Les groupes militants sont souvent sélectifs dans leurs preuves – il n’y a rien de mal à cela jusqu’à ce que cela devienne trompeur et potentiellement dangereux. Les preuves rendues publiques concernant une « explosion » de suicides ne sont pas impartiales et n’ont pas été vérifiées de manière indépendante. Il semble qu’aucune expertise en matière de suicide ne soit à l’origine de ces allégations.
4. Le suicide d’un jeune est une tragédie profonde : il doit être considéré comme une condamnation de notre société. Les jeunes atteints de dysphorie de genre ont peut-être été victimes d’ostracisme et de maltraitance, et leur détresse risque d’être aggravée si les services sont perçus comme des services de rejet.
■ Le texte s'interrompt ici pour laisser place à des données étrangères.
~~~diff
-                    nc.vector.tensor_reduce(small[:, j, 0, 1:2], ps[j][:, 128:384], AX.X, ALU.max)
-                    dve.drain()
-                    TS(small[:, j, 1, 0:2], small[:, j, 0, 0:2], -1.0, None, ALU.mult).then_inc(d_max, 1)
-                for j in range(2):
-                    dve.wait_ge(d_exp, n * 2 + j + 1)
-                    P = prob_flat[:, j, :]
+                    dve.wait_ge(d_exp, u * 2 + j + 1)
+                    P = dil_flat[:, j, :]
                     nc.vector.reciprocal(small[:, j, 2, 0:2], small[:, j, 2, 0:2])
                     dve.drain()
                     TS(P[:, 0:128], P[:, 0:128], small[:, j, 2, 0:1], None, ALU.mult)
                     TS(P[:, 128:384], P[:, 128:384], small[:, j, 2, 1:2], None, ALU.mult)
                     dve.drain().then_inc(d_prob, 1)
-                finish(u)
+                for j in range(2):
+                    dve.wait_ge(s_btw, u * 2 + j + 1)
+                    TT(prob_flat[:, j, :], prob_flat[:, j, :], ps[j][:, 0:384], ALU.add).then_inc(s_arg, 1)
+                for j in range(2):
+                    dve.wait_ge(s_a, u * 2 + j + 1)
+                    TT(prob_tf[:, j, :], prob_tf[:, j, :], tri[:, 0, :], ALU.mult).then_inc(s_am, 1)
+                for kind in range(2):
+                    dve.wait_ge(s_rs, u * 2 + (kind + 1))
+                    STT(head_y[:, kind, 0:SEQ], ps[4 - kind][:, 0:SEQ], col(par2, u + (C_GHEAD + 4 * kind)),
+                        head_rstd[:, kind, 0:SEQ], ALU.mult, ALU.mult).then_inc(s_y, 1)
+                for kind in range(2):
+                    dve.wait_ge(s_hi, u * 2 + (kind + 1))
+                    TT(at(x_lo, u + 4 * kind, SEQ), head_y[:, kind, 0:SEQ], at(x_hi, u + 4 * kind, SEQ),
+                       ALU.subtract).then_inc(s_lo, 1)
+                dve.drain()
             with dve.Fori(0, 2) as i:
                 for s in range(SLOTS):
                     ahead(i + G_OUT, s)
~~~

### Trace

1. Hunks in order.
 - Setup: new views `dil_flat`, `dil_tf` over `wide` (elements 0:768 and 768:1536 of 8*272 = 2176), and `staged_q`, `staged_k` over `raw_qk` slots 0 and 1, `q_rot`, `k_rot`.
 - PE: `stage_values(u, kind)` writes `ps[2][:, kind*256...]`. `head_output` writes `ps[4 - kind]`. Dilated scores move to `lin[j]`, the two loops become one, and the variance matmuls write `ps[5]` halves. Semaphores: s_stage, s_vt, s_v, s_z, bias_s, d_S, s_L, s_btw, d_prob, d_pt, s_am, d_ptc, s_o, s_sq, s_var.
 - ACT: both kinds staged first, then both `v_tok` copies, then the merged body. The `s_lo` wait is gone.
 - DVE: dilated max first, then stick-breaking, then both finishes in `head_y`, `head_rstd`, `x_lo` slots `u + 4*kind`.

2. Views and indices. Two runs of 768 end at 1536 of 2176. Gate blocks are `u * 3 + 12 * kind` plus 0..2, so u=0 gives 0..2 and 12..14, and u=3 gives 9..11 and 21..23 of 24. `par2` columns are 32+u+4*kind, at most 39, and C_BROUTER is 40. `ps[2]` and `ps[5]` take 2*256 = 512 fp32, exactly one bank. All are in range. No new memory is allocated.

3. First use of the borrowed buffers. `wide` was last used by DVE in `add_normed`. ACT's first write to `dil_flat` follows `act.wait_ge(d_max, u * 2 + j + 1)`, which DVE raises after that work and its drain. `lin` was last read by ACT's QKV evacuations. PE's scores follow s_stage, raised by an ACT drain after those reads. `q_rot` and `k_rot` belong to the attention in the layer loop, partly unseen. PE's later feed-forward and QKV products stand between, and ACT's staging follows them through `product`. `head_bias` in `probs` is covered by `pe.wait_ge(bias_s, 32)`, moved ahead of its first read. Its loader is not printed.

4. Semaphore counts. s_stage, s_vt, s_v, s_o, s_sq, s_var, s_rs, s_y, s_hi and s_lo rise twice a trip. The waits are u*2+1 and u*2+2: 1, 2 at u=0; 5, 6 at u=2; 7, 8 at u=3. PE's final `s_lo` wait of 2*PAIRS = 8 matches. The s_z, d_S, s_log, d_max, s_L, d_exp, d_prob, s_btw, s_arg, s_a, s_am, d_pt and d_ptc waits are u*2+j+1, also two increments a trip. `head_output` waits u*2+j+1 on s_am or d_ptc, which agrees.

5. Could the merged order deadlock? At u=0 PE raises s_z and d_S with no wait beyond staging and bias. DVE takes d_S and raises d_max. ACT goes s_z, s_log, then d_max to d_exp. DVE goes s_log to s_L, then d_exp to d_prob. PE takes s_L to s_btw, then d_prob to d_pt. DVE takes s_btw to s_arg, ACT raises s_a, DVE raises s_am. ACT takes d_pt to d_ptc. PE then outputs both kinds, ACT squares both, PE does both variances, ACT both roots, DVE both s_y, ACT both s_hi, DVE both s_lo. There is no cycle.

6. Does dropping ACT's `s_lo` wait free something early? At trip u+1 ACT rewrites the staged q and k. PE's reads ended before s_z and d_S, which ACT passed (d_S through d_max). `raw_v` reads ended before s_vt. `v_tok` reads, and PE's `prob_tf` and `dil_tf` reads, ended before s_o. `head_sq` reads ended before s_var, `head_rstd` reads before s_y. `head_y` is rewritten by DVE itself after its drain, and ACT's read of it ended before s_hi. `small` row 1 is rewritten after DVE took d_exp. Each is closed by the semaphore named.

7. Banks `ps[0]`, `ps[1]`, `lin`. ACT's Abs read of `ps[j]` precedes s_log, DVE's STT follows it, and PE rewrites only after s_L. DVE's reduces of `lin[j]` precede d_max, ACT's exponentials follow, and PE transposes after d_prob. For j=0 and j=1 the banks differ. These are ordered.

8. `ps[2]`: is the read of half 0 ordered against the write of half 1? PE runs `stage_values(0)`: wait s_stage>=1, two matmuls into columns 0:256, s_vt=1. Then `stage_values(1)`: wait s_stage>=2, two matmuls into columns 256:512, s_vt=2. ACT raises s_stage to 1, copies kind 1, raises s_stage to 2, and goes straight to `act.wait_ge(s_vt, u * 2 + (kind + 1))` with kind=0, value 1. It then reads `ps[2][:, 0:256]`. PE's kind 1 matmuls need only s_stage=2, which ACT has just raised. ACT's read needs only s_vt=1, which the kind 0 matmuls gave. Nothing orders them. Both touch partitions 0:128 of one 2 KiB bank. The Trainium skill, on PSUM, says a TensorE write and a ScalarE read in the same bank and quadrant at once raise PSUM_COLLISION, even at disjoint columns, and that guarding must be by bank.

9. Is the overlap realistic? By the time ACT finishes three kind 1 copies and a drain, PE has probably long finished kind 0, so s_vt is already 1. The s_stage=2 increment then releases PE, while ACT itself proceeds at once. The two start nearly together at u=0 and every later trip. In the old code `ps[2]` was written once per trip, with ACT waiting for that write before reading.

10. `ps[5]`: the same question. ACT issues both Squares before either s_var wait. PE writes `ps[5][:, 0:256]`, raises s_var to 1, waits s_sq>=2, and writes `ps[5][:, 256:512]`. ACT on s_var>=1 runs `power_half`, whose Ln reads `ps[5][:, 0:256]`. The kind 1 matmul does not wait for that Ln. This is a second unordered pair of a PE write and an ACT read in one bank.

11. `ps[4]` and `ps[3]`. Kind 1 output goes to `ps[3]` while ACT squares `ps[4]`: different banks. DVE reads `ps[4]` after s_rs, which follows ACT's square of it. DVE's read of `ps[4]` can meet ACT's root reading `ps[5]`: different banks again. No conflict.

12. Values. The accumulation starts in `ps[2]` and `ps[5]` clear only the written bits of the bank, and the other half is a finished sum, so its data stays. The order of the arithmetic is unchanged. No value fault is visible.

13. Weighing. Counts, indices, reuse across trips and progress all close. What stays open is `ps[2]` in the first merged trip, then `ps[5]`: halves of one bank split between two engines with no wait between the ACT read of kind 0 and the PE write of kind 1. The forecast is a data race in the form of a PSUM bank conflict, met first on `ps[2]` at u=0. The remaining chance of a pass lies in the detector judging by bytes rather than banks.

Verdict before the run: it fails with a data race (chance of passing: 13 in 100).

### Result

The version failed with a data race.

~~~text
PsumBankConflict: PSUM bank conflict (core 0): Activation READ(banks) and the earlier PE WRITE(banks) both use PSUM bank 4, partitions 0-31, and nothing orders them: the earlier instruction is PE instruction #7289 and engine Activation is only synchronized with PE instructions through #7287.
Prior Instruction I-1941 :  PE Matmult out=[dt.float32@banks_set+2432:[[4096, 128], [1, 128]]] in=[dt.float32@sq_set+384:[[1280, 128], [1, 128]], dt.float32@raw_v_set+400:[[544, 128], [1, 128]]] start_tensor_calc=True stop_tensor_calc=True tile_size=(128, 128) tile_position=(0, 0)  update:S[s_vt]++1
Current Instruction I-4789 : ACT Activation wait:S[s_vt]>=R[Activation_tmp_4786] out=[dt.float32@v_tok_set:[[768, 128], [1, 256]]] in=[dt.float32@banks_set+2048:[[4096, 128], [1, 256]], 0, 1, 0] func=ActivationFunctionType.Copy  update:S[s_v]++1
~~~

Il est regrettable que les médicaments bloquant la puberté soient désormais considérés comme la pierre de touche, la différence entre l’acceptation et la non-acceptation. Nous devons nous éloigner de cette perception parmi les patients, le personnel et le public.
Il s’agit d’un groupe de jeunes qui ont besoin de compassion et de sécurité, d’une évaluation clinique compétente, d’un traitement précoce des maladies mentales telles que la dépression, d’un soutien au sein de leur famille, de leur école et en ligne, et d’un espoir de guérison et d’un avenir épanouissant. Il est essentiel que le NHS et ses agences partenaires soient en mesure de leur apporter ces assurances.
5. En fin de compte, il s’agit d’un groupe de jeunes qui risquent de se suicider et de notre responsabilité collective pour leur sécurité. Cela implique des services de santé spécialisés, capables de répondre à la demande croissante et dotés des compétences appropriées dans les services généraux. Cela implique un discours public mesuré, veillant à ne pas attiser les préjugés ou à ne pas alarmer inutilement les jeunes et leurs familles.
Nous devons également veiller à disposer de données de qualité, dignes de confiance pour tous. Le nombre de décès doit être surveillé, non seulement dans les services de genre, mais également dans d’autres bases de données générales, comme c’est le cas actuellement au NCMD et dans ma propre unité, la National Confidential Inquiry. La prévention future en dépendra.